Pull every line of the entries that has the word "pattern".

========================

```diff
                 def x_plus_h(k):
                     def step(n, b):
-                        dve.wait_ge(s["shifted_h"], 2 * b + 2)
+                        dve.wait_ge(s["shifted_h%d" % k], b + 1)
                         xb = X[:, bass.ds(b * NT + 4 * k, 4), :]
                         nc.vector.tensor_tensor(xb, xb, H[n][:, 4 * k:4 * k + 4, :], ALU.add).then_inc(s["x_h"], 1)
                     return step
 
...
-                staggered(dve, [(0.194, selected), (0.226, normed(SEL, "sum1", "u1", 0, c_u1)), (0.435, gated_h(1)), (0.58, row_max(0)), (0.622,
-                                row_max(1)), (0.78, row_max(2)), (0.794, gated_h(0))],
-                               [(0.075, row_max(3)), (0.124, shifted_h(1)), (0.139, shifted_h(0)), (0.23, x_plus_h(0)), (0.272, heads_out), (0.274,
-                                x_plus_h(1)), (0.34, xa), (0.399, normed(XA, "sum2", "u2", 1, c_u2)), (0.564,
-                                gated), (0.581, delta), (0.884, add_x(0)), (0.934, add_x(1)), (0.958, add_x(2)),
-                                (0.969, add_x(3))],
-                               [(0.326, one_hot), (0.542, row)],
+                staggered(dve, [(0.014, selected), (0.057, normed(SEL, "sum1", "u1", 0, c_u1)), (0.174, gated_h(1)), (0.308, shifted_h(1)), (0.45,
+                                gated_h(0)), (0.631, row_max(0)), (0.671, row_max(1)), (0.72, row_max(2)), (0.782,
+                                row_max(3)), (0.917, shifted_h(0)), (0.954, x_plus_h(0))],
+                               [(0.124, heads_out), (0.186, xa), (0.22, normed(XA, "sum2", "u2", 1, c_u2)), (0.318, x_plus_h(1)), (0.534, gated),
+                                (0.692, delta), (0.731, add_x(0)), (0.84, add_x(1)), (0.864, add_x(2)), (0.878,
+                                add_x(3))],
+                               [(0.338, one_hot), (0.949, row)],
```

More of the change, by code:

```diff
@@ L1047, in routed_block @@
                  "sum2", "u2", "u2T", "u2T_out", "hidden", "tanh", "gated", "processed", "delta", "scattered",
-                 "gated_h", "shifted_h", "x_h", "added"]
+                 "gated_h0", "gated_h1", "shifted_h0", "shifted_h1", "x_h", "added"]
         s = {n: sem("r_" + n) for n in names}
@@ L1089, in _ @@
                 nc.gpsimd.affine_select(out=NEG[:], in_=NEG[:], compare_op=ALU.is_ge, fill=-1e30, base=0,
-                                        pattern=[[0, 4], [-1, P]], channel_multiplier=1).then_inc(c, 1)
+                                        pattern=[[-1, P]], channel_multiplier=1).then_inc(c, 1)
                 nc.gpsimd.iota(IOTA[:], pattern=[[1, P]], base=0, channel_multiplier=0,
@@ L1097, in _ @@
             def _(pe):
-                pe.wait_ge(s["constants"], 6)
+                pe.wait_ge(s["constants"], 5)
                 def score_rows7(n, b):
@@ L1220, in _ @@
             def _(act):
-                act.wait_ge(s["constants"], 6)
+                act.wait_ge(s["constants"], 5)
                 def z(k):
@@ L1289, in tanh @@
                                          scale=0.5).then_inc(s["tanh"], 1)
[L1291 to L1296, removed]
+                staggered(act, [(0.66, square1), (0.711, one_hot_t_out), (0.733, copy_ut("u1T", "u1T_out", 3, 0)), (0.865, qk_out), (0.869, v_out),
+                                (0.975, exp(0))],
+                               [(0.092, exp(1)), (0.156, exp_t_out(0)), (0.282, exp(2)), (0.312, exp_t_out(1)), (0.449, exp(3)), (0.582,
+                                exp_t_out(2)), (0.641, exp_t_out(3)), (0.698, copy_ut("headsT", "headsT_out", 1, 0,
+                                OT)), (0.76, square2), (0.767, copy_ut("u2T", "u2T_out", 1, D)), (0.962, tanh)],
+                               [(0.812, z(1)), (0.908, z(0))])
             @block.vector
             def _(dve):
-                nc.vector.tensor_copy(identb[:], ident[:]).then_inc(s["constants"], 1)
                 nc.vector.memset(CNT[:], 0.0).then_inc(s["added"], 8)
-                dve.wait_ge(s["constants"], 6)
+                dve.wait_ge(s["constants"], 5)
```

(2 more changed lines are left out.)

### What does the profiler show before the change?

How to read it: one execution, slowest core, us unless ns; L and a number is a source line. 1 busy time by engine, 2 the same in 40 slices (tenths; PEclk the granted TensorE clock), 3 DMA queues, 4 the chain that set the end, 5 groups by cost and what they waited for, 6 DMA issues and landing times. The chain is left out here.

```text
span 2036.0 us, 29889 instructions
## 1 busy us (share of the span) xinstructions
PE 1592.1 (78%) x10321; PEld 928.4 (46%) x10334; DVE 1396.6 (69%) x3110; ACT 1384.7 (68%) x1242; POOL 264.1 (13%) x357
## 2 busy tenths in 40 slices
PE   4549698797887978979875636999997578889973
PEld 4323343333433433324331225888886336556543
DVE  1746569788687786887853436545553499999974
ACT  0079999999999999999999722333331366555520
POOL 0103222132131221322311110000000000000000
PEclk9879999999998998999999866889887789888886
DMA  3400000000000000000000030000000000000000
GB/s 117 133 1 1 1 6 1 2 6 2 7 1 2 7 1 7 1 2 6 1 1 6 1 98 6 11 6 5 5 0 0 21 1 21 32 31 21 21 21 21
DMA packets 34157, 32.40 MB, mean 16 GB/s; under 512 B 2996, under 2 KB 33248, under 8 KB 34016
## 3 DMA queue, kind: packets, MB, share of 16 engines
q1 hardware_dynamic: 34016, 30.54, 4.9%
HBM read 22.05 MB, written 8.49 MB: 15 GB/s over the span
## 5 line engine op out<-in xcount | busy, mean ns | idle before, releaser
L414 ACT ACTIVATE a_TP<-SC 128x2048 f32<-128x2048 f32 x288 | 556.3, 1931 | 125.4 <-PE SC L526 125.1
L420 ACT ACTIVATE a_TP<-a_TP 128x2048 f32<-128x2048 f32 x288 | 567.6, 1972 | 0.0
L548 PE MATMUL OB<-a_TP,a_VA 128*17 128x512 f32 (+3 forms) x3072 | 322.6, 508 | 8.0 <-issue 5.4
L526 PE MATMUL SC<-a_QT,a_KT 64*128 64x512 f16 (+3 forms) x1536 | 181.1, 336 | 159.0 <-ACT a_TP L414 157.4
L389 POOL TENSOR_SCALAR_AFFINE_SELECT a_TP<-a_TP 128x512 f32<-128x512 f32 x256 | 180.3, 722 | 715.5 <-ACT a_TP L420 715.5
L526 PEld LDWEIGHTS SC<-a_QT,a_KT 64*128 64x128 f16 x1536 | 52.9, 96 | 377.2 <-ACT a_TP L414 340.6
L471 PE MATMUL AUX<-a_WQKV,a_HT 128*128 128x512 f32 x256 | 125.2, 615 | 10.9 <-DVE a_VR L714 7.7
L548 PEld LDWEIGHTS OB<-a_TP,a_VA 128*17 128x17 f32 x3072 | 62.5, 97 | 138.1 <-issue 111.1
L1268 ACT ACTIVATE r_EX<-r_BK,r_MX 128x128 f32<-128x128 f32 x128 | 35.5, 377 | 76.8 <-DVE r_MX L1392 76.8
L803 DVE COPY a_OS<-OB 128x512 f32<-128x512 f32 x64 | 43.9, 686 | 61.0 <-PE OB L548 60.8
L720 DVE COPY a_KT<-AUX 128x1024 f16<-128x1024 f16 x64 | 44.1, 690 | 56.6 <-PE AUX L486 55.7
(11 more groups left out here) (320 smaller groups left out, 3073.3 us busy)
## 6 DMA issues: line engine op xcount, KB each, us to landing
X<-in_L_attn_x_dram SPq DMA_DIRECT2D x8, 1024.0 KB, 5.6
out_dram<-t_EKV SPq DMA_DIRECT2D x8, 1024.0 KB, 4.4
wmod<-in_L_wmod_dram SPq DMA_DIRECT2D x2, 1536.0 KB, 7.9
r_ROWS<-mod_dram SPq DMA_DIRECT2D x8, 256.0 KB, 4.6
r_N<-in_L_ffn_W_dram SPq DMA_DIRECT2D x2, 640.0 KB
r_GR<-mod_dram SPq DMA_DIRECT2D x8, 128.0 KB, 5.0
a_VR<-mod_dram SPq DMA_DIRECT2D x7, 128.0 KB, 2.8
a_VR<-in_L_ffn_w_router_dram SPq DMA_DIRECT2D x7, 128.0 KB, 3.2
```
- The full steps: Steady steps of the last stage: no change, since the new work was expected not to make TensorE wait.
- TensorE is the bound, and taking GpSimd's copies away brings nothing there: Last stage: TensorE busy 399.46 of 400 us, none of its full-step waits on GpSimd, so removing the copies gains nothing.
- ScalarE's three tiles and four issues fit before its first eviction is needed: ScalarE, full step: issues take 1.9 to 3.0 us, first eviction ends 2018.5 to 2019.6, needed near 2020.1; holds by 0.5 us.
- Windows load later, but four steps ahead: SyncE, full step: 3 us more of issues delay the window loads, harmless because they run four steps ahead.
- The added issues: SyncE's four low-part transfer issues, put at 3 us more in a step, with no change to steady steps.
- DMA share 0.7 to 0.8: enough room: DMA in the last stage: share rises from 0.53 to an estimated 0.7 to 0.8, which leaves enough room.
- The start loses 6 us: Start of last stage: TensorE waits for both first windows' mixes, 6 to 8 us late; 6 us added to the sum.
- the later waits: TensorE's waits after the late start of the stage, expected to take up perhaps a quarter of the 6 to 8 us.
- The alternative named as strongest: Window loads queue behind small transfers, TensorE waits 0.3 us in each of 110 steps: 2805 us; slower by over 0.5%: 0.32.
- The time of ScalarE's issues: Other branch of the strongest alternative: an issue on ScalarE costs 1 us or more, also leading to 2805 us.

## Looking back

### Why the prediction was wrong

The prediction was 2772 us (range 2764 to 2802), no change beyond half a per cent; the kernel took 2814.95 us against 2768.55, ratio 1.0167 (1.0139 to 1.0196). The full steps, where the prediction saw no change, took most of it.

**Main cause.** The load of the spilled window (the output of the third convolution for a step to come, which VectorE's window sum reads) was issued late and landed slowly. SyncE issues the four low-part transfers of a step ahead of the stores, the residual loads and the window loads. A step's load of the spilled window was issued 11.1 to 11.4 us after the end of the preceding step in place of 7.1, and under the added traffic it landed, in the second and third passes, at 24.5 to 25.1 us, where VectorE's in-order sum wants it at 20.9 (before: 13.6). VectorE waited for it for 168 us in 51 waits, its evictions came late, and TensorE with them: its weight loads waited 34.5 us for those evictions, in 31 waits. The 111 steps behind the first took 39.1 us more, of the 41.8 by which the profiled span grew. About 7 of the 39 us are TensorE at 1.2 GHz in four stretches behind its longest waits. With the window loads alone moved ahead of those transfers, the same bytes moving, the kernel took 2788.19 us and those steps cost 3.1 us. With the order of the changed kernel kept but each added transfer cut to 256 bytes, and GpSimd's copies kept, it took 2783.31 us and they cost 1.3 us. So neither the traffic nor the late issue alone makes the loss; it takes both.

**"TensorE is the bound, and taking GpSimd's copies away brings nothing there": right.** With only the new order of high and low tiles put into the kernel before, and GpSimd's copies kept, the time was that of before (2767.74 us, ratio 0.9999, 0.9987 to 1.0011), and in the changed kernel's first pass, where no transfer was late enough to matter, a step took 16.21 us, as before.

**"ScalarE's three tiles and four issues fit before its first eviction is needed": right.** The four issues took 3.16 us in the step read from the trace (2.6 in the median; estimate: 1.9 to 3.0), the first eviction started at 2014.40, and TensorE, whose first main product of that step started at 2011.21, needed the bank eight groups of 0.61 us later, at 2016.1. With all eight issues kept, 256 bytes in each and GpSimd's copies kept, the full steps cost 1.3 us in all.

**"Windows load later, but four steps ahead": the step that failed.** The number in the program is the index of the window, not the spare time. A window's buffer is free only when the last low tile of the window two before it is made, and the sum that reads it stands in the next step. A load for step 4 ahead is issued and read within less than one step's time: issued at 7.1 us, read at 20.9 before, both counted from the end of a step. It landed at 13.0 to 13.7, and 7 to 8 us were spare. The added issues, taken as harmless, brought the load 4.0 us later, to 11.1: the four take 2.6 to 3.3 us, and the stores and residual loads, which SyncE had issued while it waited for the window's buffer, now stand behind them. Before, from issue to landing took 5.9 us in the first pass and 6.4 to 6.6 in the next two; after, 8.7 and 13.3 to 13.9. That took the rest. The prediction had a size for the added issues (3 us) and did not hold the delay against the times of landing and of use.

========================

* Response to the exercise *
-                                        pattern=[[0, 4], [-1, P]], channel_multiplier=1).then_inc(c, 1)
+                                        pattern=[[-1, P]], channel_multiplier=1).then_inc(c, 1)
                 nc.gpsimd.iota(IOTA[:], pattern=[[1, P]], base=0, channel_multiplier=0,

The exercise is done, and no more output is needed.